Tag

comportamento

Browsing

A sustentabilidade, é a habilidade de sustentar uma ou mais condições exibida por algo ou alguém, é a característica de um processo. Essa termologia é usada para definir o uso dos recursos naturais de maneira continua, visando a renovação do recurso utilizado. É o consumo consciente dos bens oferecidos pela natureza, para suprir as necessidades do ser humano sem agredir o ecossistema e sem afetar a atual e as gerações futuras.

Esse conceito começou a ser desenvolvido na convenção da ONU (Organização das Nações Unidas) sobre o Meio Ambiente Humano realizado em Estocolmo no ano de 1972. Porém o ideal de desenvolvimento sustentável só foi consolidado no evento ECO-92.

Baseado nessa visão criaram conceitos correlatos, dentre eles a sustentabilidade como parte da estratégia das organizações, que tem como missão gerar vantagem competitiva para um empreendimento com o propósito socioambiental.

Essa cultura organizacional atende a três requisitos básicos: ser ecologicamente correto, economicamente viável e socialmente justo.

sustentabilidade

Mas e as marcas sustentáveis, como agem, como são percebidas e porque adotaram essa filosofia?

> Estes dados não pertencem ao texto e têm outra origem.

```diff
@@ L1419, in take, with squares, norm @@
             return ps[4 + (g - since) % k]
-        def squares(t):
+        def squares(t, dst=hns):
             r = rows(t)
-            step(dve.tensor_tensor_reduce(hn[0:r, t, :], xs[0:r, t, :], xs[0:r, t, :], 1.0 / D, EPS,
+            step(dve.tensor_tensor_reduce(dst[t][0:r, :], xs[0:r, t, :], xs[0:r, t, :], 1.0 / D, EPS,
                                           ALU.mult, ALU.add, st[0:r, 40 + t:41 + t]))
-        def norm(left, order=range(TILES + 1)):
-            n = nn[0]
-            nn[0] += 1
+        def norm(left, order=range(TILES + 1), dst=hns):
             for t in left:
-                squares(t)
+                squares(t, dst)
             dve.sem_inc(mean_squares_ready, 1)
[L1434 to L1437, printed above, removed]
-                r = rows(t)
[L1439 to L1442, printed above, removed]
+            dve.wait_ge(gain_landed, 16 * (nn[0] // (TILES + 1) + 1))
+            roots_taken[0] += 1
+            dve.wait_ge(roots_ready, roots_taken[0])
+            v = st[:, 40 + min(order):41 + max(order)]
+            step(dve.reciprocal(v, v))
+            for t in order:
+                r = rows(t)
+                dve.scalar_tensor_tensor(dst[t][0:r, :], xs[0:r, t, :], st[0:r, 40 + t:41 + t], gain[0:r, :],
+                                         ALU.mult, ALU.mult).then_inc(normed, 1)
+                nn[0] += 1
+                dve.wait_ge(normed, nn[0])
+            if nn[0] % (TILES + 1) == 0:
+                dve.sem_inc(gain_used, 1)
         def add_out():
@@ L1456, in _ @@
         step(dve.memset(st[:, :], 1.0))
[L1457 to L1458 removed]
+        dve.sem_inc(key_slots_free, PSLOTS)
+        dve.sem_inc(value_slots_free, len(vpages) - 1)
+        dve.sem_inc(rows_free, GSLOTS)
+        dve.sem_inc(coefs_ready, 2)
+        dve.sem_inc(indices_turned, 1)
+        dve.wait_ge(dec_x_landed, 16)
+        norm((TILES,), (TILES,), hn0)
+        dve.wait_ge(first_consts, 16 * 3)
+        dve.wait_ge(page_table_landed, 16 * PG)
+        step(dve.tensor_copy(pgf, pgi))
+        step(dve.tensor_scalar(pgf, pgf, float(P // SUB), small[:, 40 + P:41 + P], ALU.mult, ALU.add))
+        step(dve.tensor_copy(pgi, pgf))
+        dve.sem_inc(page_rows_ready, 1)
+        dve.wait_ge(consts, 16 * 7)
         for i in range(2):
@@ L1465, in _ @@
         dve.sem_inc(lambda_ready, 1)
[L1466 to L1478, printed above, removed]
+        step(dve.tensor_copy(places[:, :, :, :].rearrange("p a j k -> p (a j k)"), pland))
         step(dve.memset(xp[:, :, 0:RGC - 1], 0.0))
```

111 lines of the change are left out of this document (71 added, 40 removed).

Essas marcas transformaram as ações socioambientais em diferencial competitivo e são reconhecidas pelo público por esse compromisso, seus valores sólidos, suas atitudes, filosofia e princípios em prol do meio ambiente e comunidade onde atuam.

A filosofia da sustentabilidade entrou em pauta a partir do final da década de 90 e atualmente está virando realidade.

A população têm se preocupado com o consumo consciente, com a preservação do meio ambiente, condições dignas de trabalho, questões sociais e comunitárias.

Um marco que atraiu atenções para o tema foi o filme Uma Verdade Inconveniente de Albert Arnold Gore Jr., mais conhecido como Al Gore, antigo vice-presidente e candidato na eleição presidencial dos Estados Unidos da América no ano de 2000. O documentário trata de uma séria advertência para a humanidade sobre nossas responsabilidades com as mudanças climáticas e prega equilíbrio ambiental da economia.

Empresas que continuam desmatando, poluindo ou que sua mão de obra sofra abusos, estão sendo duramente criticadas e até boicotadas. “As empresas ruins estão fadadas ao fracasso por conta da transparência que a internet proporciona”, Philip Kotler em sua palestra na HSM ExpoManagement 2010.

As organizações estão se reinventando, criando formas alternativas para sua produção, pesquisas que envolvam desde o plantio e usos de pesticidas, até o reuso, reciclagem e compostagem. Produtos e serviços que consomem menos energia, água e emitam menos poluentes no solo ou atmosfera.

“Esse mercado vai apenas aumentar com o tempo, refletindo mais avanços em design e tecnologia e uma variedade cada vez maior de produtos verdes de alta tecnologia com nomes de marcas de confiança que podem ser prontamente obtidos em lojas e mercados.” Jacquelyn A. Ottman, As novas regras do marketing verde.

A qualidade de vida dos seus funcionários e da sociedade que engloba a empresa também está em pauta, o bem-estar e motivação dos colaboradores têm sido propostos pelas empresas. Instituições viram que o tripé da sustentabilidade, economia, sociedade e meio ambiente deve ser aplicado no cenário empresarial e que seguir esse caminho é lucrativo e valoriza a marca.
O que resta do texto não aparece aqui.